Fino al 23 febbraio 2019 la Galleria Gruppo Credito Valtellinese di Milano ci riporta indietro negli anni ’80 per mostrarci luci e ombre di quello che è stato il “decennio degli effetti speciali”, come Umberto Eco lo definì nel corso di Tangentopoli e da cui prende il nome la mostra stessa.
Un caleidoscopio visivo dell’epoca, rappresentata come un avvicendamento in libera sovrapposizione cronologica di cultura, società spettacolo, arti, design e grafica. Un intreccio di storie diverse di quella che ha caratterizzato e definito la famosa Milano da Bere.

I meravigliosi anni ’80 tra miti e ricordi
Curata da Leo Guerra e Cristina Quadrio Curzio con la consulenza scientifica di Valentino Catricalà e Mario Piazza, la mostra Reality 80, il decennio degli effetti speciali ci presenta i frammenti degli eventi più salienti che hanno scandito uno dei decenni dell’epoca moderna più controverso e criticato.
Dall’attentato a Papa Wojtyla nel 1981, al congresso del PSI all’Ansaldo dell’89, di cui, in una delle sale espositive della mostra, troneggia il modellino della piramide pensata da Filippo Panseca. A seguire, la caduta del Muro di Berlino e il remake del murale di Keith Haring, oggi andato perduto. Il tutto affiancato da oggetti ‘cult’ quali il circuito dinamico del Pac-Man nel formato Arcade tower da sala giochi e la parata di sorprese, gadget, ‘Regalissimi’, inclusi nelle merendine della generazione dei Paninari. Reperti del passato recente, che ancora rievocano ricordi nelle menti di chi ha vissuto in prima persona quegli anni.
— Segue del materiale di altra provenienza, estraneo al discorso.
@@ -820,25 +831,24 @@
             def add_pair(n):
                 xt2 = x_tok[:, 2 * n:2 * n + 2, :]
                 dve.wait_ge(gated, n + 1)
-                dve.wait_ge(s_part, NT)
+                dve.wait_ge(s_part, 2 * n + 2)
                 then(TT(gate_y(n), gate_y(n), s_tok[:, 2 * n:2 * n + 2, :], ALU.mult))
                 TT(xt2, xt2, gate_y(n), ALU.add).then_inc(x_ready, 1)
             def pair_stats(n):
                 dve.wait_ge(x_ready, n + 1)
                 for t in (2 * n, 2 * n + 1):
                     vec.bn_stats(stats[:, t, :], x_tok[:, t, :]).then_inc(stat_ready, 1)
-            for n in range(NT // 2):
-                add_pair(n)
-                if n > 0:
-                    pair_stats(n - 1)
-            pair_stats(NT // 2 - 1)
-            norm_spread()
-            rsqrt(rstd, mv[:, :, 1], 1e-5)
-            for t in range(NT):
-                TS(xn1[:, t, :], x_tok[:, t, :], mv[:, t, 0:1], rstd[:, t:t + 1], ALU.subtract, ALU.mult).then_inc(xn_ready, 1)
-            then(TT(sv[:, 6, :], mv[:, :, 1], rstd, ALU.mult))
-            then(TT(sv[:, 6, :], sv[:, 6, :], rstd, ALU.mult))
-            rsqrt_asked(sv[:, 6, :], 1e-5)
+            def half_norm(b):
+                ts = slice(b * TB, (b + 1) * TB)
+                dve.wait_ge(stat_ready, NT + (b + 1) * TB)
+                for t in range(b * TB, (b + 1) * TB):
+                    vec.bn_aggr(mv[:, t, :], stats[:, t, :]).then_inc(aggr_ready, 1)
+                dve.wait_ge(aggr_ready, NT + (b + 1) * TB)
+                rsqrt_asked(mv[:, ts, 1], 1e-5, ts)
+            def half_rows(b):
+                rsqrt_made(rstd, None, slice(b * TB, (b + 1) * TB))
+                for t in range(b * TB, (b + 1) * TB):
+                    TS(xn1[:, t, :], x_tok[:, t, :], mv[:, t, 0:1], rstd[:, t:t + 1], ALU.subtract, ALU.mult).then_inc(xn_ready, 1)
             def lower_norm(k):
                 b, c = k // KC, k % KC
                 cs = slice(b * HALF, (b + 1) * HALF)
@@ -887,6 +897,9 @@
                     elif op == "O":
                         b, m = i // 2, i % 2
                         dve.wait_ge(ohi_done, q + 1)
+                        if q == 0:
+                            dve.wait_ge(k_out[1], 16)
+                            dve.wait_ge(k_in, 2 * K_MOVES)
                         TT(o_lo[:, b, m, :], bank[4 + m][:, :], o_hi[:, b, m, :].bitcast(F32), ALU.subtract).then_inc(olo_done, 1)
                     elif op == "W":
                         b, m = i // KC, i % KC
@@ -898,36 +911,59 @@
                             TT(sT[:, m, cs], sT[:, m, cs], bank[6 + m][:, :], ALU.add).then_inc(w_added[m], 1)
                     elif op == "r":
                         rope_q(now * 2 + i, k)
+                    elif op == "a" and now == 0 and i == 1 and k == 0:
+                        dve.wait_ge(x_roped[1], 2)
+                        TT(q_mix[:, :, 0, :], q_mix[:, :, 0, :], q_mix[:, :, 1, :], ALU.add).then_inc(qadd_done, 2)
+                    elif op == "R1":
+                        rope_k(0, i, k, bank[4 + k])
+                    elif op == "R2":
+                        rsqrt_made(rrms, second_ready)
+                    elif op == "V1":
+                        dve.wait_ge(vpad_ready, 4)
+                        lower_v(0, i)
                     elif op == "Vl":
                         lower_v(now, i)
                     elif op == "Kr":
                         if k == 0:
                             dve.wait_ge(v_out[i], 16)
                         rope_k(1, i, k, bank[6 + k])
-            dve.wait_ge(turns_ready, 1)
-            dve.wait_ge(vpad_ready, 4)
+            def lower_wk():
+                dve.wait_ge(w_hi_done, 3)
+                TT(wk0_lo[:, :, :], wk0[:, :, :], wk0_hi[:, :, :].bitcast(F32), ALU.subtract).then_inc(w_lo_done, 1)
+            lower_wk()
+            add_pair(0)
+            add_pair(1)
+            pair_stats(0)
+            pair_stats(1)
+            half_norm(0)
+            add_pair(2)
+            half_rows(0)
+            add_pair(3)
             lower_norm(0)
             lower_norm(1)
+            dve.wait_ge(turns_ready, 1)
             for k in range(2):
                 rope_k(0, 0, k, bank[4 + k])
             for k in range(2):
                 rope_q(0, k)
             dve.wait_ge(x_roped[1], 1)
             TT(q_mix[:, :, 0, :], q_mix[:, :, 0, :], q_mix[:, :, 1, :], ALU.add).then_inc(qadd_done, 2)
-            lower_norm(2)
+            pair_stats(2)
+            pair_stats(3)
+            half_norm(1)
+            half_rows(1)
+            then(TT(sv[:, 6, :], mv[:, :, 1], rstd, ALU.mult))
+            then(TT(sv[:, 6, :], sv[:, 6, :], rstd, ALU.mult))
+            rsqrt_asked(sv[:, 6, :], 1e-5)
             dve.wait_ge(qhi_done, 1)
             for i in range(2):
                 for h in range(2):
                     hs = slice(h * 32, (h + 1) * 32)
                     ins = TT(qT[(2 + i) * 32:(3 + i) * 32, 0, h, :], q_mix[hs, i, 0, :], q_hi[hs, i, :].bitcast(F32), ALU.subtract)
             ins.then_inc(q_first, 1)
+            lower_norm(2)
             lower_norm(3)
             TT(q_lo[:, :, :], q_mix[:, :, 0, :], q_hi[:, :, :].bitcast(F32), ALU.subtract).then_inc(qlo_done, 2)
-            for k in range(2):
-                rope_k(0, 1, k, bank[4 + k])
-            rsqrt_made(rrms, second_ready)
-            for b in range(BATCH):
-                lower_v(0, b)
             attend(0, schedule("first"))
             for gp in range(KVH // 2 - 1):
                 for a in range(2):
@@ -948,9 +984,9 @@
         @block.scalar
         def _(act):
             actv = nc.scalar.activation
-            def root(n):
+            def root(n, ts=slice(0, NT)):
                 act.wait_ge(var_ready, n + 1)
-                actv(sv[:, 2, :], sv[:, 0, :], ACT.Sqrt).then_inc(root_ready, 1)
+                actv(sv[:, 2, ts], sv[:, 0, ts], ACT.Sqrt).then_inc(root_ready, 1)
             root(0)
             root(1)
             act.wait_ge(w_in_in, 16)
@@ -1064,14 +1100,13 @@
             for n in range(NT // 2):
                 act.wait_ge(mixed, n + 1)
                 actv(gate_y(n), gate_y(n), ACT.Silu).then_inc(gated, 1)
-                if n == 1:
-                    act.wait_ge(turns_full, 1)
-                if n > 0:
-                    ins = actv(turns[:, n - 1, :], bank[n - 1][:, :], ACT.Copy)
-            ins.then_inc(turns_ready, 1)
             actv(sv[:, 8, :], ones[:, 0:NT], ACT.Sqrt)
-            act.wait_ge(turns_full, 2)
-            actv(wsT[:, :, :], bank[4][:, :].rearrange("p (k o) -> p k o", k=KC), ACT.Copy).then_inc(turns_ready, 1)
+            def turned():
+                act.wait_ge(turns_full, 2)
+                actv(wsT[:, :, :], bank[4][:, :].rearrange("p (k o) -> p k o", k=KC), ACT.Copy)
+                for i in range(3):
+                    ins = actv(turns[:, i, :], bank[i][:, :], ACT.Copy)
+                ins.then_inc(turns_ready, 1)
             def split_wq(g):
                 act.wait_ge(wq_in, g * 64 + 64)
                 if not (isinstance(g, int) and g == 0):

Accanto a queste reliquie frutto del consumismo, troviamo, esposti, i 50 scatti fotografici di Maria Mulas che illustrano e documentano una Milano tutta da vivere al massimo del suo splendore tra un party scintillante e l’altro, che nasconde però grandi scheletri nell’armadio. Da una parte troviamo la libertà, il piacere di assaporare uno dei migliore dei tempi, dall’altra ritroviamo la schiavitù, l’AIDS, e le morti innocenti causate dalle Brigate Rosse.
Gli anni 80 non sono che uno show controverso in cui si desiderava emergere, mostrarsi, apparire e costruirsi una propria identità
Dal lavoro al consumo bulimico di marchi che hanno scritto la storia dei cosiddetti Paninari: ai piedi solo scarpe Timberland, i bomber Moncler, le borse Naj-Oleari, le cinture El Charro. La moda anni ottanta regnava, dettava legge e i giovani di allora si adeguavano a ciò che stava trasformando la società. L’adesione a un gruppo era sinonimo di identificazione per emergere dal caos.
L’arte stessa fu vittima degli oggetti di consumo: le caffettiere Alessi, i vinili, i videogiochi furono motivo di ispirazione. Mentre il design Milan made trova un nuovo alfabeto visuale. I nuovi pattern degli anni Ottanta: punto, retta e triangolo troneggiano sulle copertine di Domus e altri impaginati di Ettore Sottsass e Christof Radl esposti come testimonianza.

Le barriere tra i mondi decaddero e tutto si fuse insieme in una compenetrazione tra arti applicate e arti visive. Produzione e consumo uno conseguenza dell’altro.
Non resta che chiederci, cosa resterà di questi anni ’80?